WHAT TO WORK ON - Exactly the lines from the one that contains "### What the runs showed of the hardware" through the end of the material below are to be output, the first and last included.

GIVEN INFORMATION -
==========

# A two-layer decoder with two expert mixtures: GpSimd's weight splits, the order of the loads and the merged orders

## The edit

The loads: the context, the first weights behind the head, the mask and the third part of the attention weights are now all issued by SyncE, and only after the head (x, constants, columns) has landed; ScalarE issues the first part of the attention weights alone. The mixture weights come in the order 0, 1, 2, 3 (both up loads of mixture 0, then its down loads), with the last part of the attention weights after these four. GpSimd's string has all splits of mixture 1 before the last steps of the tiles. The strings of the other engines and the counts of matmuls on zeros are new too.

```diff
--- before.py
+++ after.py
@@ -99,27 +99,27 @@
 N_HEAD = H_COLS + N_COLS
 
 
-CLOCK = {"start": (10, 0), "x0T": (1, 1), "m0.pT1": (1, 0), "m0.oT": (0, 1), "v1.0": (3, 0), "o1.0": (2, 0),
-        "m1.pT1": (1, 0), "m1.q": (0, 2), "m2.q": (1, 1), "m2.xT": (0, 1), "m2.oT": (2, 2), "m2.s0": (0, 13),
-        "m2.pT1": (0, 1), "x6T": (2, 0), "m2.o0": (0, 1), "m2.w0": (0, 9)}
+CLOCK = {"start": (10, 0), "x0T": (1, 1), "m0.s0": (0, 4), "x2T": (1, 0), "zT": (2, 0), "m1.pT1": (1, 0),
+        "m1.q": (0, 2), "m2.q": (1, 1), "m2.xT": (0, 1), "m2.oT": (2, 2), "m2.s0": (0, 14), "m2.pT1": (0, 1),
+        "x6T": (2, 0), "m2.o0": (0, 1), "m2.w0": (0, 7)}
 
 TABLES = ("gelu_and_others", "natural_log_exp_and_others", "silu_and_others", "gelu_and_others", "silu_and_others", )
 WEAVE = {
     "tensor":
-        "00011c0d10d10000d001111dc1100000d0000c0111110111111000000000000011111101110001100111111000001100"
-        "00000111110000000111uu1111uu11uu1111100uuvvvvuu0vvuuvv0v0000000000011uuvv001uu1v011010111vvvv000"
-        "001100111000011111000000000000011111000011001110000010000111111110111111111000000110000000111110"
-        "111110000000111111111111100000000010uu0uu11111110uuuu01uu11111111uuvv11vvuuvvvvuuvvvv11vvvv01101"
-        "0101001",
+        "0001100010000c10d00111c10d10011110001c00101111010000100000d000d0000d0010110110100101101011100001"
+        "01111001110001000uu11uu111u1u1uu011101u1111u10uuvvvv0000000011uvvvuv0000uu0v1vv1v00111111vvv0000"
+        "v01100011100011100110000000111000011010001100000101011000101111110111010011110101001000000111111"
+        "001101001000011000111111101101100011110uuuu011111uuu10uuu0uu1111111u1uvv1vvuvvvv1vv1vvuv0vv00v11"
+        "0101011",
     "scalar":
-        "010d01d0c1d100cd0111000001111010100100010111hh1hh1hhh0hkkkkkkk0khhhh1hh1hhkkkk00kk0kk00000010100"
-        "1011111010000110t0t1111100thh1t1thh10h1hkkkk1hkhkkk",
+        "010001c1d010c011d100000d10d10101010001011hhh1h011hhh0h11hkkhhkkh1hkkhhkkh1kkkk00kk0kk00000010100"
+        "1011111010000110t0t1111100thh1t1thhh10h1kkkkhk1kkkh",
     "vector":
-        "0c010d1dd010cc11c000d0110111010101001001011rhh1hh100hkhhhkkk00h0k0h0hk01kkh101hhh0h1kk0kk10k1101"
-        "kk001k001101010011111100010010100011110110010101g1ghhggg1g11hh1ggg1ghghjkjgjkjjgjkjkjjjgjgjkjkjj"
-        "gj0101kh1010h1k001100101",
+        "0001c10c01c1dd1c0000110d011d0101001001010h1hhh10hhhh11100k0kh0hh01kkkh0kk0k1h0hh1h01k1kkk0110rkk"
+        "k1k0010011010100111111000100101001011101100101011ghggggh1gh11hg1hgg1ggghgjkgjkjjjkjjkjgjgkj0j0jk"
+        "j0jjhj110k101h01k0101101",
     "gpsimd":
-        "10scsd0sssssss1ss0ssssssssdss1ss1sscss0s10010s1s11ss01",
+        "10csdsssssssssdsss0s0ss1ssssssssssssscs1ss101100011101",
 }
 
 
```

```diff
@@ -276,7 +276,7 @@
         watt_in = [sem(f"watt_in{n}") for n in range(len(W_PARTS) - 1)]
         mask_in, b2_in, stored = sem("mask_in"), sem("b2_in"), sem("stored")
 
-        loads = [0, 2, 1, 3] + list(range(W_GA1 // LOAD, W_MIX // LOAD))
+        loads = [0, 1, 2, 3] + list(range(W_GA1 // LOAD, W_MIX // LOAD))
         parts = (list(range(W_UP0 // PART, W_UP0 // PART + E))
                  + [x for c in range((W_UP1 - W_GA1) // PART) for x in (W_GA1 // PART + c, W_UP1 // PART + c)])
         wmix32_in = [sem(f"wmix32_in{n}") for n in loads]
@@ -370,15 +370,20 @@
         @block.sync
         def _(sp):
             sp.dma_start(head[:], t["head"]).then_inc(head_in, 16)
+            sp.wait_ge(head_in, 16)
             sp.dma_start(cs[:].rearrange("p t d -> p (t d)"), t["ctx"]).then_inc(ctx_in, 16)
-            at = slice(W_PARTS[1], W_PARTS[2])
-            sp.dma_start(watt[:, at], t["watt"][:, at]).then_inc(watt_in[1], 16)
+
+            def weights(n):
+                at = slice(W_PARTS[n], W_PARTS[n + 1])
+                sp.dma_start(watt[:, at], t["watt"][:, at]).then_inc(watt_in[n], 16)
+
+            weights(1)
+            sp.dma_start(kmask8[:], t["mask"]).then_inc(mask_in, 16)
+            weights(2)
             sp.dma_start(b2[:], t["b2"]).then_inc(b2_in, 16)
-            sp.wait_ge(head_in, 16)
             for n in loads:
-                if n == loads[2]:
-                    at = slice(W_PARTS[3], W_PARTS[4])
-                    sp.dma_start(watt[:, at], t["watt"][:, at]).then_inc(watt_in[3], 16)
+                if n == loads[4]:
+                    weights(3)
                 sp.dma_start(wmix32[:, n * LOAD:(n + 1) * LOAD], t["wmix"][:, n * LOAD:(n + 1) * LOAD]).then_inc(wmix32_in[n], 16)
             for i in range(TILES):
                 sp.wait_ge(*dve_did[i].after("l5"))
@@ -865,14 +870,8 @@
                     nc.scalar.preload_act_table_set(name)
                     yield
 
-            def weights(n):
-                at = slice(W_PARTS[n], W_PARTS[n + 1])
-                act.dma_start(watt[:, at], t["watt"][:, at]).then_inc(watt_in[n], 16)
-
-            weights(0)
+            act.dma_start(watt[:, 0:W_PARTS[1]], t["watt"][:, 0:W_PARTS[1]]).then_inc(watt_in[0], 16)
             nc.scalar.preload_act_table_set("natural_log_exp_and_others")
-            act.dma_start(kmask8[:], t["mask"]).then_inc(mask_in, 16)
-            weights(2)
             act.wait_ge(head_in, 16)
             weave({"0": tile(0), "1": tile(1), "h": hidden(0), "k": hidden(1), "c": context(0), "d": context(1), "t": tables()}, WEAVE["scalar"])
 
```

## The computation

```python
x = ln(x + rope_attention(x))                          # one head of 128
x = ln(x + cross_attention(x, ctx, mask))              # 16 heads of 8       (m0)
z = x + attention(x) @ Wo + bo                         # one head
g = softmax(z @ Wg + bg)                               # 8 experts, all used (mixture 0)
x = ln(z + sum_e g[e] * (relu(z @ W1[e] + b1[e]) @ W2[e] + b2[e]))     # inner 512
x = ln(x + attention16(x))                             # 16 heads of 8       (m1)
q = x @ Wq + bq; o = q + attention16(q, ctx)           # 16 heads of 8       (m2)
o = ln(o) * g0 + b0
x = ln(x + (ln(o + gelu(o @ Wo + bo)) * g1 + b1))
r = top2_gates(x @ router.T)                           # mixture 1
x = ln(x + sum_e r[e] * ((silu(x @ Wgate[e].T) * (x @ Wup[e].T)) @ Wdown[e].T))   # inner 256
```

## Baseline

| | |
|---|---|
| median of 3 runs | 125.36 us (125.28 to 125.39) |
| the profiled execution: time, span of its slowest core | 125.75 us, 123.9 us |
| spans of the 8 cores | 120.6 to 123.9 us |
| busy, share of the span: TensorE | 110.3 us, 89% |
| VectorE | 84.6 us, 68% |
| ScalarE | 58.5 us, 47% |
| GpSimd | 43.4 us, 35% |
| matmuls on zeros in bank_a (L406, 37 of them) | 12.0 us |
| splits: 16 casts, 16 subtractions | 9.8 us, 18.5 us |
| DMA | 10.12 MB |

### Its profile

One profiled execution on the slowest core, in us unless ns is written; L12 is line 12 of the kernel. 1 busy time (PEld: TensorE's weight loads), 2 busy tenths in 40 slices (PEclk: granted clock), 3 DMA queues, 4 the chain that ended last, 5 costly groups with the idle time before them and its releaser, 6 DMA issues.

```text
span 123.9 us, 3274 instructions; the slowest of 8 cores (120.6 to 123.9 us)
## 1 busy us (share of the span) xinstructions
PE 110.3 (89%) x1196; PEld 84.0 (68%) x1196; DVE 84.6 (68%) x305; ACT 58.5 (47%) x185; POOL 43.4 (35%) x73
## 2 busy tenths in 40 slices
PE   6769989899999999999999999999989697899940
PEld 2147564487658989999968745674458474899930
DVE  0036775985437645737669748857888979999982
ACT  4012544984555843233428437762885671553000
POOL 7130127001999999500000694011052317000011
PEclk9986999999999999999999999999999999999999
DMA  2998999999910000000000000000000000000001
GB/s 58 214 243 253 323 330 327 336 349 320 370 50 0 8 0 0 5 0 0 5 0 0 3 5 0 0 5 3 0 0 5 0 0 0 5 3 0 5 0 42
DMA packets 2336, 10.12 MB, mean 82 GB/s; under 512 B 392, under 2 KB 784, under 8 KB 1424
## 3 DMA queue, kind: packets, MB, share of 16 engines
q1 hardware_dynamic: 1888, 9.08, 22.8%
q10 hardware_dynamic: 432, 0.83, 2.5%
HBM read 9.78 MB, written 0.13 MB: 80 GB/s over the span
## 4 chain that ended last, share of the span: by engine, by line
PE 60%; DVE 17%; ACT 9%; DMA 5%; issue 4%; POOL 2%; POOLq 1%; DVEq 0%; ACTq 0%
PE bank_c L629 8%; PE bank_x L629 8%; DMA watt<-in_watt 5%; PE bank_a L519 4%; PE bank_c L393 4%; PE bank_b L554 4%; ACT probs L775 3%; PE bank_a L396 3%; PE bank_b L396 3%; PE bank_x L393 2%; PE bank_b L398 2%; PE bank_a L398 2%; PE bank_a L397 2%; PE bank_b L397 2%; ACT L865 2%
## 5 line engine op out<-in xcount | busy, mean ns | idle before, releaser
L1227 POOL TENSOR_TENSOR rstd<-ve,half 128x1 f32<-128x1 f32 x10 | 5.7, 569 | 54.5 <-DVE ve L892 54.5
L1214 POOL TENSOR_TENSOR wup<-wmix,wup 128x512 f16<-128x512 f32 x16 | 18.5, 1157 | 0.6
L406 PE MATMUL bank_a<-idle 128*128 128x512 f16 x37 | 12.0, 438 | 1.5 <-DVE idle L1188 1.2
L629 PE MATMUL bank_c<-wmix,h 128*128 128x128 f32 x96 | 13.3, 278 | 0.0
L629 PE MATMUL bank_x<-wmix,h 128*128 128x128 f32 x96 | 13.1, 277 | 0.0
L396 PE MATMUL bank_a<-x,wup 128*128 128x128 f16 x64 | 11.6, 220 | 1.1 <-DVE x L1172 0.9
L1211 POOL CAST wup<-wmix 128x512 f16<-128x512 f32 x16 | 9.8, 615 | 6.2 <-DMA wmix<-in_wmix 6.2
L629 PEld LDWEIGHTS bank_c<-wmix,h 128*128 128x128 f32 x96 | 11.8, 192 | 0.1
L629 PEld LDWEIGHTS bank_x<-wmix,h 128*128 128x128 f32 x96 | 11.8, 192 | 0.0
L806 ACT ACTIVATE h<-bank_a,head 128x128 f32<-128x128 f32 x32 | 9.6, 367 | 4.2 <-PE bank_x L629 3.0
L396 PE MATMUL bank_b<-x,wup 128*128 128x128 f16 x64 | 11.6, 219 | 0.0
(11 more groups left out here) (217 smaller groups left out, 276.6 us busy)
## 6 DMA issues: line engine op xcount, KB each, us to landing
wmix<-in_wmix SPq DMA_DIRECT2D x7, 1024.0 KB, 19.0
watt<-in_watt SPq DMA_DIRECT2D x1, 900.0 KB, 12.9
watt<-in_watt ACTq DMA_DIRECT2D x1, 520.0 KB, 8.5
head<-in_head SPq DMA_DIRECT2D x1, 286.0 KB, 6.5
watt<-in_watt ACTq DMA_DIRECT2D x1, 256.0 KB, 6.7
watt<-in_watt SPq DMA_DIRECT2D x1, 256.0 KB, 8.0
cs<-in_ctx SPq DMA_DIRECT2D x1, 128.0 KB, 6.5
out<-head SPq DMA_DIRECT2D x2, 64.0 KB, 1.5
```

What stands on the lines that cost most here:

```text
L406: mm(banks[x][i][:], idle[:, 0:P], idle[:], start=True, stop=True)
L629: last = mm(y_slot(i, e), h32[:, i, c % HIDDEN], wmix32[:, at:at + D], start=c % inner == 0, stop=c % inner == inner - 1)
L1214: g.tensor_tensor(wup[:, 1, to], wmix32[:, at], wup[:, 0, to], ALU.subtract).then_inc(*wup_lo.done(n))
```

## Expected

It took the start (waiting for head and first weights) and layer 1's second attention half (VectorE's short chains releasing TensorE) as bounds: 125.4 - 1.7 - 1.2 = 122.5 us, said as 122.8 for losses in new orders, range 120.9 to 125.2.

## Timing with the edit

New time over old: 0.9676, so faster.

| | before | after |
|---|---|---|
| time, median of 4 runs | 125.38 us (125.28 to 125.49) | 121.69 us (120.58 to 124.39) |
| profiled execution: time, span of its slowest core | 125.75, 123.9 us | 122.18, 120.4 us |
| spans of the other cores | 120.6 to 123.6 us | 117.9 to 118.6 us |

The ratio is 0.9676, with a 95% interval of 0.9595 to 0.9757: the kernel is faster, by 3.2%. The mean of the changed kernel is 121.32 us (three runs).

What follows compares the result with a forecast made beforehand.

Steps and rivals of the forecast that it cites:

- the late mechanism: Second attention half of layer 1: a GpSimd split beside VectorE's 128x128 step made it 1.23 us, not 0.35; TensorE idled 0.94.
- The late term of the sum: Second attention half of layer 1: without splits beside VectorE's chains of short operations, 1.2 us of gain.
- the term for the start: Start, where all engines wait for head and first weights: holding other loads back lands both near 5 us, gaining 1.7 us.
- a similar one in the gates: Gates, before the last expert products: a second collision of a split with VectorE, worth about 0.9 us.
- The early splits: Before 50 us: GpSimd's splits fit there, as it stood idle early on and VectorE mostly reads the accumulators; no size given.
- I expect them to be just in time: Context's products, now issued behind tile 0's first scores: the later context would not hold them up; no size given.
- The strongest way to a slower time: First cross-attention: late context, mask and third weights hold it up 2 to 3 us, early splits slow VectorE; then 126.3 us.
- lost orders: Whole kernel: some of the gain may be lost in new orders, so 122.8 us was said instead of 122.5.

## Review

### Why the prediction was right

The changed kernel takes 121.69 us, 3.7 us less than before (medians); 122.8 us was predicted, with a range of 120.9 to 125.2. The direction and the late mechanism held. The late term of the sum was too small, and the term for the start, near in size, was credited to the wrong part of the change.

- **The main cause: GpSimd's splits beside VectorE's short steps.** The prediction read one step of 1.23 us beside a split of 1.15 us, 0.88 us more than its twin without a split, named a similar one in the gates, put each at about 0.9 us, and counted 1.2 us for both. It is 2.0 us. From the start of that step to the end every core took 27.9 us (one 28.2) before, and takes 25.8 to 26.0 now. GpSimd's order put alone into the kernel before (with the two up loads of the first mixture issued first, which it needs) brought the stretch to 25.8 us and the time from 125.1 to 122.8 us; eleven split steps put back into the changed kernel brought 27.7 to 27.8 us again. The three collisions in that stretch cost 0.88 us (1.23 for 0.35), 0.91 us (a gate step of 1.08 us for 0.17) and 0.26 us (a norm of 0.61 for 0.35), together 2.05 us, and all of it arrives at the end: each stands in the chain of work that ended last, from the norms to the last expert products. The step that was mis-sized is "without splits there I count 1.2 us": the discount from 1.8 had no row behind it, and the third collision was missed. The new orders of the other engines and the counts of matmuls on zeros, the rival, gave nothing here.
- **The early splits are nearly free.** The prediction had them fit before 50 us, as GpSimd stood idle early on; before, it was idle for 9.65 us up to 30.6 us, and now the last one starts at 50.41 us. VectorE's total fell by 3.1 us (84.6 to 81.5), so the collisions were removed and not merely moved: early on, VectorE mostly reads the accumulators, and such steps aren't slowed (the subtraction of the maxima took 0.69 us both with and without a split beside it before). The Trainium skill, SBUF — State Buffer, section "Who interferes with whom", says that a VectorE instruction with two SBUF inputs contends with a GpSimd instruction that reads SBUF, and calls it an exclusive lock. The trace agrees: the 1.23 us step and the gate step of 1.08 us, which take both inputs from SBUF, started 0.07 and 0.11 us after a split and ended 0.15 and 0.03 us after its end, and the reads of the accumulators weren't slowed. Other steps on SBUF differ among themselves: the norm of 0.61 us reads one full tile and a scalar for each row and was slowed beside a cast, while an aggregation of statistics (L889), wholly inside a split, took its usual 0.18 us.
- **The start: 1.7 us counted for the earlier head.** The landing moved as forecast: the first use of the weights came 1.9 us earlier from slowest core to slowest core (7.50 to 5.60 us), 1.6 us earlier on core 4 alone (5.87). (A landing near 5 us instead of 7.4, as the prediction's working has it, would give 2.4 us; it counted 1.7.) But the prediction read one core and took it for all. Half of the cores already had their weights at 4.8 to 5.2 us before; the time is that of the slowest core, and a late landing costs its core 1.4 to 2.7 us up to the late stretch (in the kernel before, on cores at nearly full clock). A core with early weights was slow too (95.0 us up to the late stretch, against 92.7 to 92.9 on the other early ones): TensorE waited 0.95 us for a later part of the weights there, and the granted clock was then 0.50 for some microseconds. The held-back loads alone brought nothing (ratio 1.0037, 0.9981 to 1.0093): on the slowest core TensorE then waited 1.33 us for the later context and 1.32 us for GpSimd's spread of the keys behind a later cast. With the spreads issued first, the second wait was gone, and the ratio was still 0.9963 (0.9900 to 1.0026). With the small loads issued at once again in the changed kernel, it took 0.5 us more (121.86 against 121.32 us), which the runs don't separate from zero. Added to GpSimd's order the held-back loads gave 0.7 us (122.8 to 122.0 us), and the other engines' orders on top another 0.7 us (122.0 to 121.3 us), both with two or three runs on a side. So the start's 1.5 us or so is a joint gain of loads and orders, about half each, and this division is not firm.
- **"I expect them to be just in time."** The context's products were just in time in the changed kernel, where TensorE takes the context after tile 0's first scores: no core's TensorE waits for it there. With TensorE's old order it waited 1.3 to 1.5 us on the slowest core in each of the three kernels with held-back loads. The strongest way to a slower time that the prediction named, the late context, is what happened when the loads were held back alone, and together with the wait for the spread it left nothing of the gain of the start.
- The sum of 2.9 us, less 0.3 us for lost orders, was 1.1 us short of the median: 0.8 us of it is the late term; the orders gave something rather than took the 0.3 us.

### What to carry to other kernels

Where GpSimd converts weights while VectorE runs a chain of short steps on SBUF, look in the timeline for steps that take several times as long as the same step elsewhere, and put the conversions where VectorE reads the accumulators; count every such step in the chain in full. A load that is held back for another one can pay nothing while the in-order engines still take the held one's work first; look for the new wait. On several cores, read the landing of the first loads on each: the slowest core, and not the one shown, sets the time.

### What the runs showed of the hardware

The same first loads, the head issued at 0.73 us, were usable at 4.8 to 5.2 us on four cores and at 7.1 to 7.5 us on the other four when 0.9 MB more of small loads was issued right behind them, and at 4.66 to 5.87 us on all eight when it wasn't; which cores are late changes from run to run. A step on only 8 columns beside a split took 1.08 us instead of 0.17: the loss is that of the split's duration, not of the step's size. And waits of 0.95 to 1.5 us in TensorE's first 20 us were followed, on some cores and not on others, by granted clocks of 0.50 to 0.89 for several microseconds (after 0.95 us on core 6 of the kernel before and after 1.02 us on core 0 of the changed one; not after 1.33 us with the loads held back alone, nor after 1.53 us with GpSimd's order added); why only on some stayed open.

==========

REPLY TO THE EXERCISE -
### What the runs showed of the hardware

The same first loads, the head issued at 0.73 us, were usable at 4.8 to 5.2 us on four cores and at 7.1 to 7.5 us on the other four when 0.9 MB more of small loads was issued right behind them, and at 4.66 to 5.87 us on all eight when it wasn't; which cores are late changes from run to run. A step on only 8 columns beside a split took 1.08 us instead of 0.17: the loss is that of the split's duration, not of the step's size. And waits of 0.95 to 1.5 us in TensorE's first 20 us were followed, on some cores and not on others, by granted clocks of 0.50 to 0.89 for several microseconds (after 0.95 us on core 6 of the kernel before and after 1.02 us on core 0 of the changed one; not after 1.33 us with the loads held back alone, nor after 1.53 us with GpSimd's order added); why only on some stayed open.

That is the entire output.